__WHAT IS BEING ASKED__: Please restate, word for word, the lines below that begin at the one with "- The stretches" and end at the one with "- A granted". Leave out all other lines.
┌────────
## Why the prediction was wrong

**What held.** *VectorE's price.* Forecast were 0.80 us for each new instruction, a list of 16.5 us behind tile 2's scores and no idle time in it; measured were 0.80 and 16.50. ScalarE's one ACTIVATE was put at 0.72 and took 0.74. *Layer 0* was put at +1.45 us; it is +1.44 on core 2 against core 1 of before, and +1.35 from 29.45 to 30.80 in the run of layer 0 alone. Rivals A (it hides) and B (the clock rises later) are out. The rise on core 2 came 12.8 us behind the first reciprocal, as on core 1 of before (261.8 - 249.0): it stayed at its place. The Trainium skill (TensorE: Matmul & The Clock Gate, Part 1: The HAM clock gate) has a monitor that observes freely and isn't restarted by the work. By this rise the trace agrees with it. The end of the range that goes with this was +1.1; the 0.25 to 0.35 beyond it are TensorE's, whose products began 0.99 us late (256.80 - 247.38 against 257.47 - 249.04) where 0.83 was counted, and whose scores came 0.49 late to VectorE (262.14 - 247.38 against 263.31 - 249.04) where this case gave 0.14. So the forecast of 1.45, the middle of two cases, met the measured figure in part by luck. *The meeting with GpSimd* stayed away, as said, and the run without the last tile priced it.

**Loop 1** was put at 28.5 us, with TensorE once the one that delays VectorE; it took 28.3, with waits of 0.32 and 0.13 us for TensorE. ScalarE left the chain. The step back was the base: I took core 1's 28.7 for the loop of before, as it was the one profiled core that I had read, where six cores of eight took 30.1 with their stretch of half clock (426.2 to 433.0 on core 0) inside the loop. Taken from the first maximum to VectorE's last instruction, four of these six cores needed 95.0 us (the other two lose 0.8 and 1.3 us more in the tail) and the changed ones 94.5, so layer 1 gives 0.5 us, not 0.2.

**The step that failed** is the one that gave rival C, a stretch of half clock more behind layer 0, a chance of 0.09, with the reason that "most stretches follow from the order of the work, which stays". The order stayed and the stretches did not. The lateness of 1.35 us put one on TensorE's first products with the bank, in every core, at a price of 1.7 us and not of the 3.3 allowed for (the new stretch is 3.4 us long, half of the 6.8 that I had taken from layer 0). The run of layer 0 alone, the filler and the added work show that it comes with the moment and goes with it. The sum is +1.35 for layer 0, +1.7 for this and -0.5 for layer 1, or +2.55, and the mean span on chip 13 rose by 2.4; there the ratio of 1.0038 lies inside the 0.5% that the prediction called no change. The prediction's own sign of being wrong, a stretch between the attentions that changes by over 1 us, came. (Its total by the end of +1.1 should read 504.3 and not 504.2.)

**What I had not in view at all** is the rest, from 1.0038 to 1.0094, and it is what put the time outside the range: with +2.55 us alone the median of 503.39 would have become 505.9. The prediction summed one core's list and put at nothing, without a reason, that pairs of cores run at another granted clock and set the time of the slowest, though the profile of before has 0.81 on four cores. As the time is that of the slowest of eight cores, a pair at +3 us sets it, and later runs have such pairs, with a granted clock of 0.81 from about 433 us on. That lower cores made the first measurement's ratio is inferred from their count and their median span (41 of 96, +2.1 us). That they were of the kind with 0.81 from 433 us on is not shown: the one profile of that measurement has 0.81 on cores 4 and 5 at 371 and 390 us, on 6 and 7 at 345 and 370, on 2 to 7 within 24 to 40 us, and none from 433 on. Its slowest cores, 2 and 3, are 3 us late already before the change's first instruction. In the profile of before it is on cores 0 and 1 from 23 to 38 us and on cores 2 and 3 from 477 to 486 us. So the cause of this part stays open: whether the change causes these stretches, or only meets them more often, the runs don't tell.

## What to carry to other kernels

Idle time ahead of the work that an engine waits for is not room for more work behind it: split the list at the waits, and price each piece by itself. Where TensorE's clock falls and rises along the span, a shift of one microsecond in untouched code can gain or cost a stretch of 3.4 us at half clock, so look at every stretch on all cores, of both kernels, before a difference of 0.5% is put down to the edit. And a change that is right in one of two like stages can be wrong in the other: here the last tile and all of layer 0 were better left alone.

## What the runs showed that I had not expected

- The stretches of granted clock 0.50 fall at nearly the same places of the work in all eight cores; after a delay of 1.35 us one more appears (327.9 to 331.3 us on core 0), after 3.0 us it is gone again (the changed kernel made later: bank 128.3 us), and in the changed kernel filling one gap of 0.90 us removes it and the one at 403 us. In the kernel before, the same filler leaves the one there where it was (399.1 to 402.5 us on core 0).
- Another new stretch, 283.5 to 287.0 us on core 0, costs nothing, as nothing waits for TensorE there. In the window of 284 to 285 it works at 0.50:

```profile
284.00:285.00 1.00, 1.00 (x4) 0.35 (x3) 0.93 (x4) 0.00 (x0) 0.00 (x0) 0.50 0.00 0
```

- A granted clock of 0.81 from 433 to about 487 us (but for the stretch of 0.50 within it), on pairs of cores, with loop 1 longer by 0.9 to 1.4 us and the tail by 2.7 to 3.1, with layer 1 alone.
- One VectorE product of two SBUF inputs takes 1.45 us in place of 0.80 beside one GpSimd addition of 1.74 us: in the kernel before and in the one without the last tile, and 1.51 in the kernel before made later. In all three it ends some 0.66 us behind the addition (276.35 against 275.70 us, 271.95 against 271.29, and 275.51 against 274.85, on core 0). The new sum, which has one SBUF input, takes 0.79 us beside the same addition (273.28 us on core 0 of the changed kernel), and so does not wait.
└────────
__RESPONSE TO THIS TASK__:
- The stretches of granted clock 0.50 fall at nearly the same places of the work in all eight cores; after a delay of 1.35 us one more appears (327.9 to 331.3 us on core 0), after 3.0 us it is gone again (the changed kernel made later: bank 128.3 us), and in the changed kernel filling one gap of 0.90 us removes it and the one at 403 us. In the kernel before, the same filler leaves the one there where it was (399.1 to 402.5 us on core 0).
- Another new stretch, 283.5 to 287.0 us on core 0, costs nothing, as nothing waits for TensorE there. In the window of 284 to 285 it works at 0.50:

```profile
284.00:285.00 1.00, 1.00 (x4) 0.35 (x3) 0.93 (x4) 0.00 (x0) 0.00 (x0) 0.50 0.00 0
```

- A granted clock of 0.81 from 433 to about 487 us (but for the stretch of 0.50 within it), on pairs of cores, with loop 1 longer by 0.9 to 1.4 us and the tail by 2.7 to 3.1, with layer 1 alone.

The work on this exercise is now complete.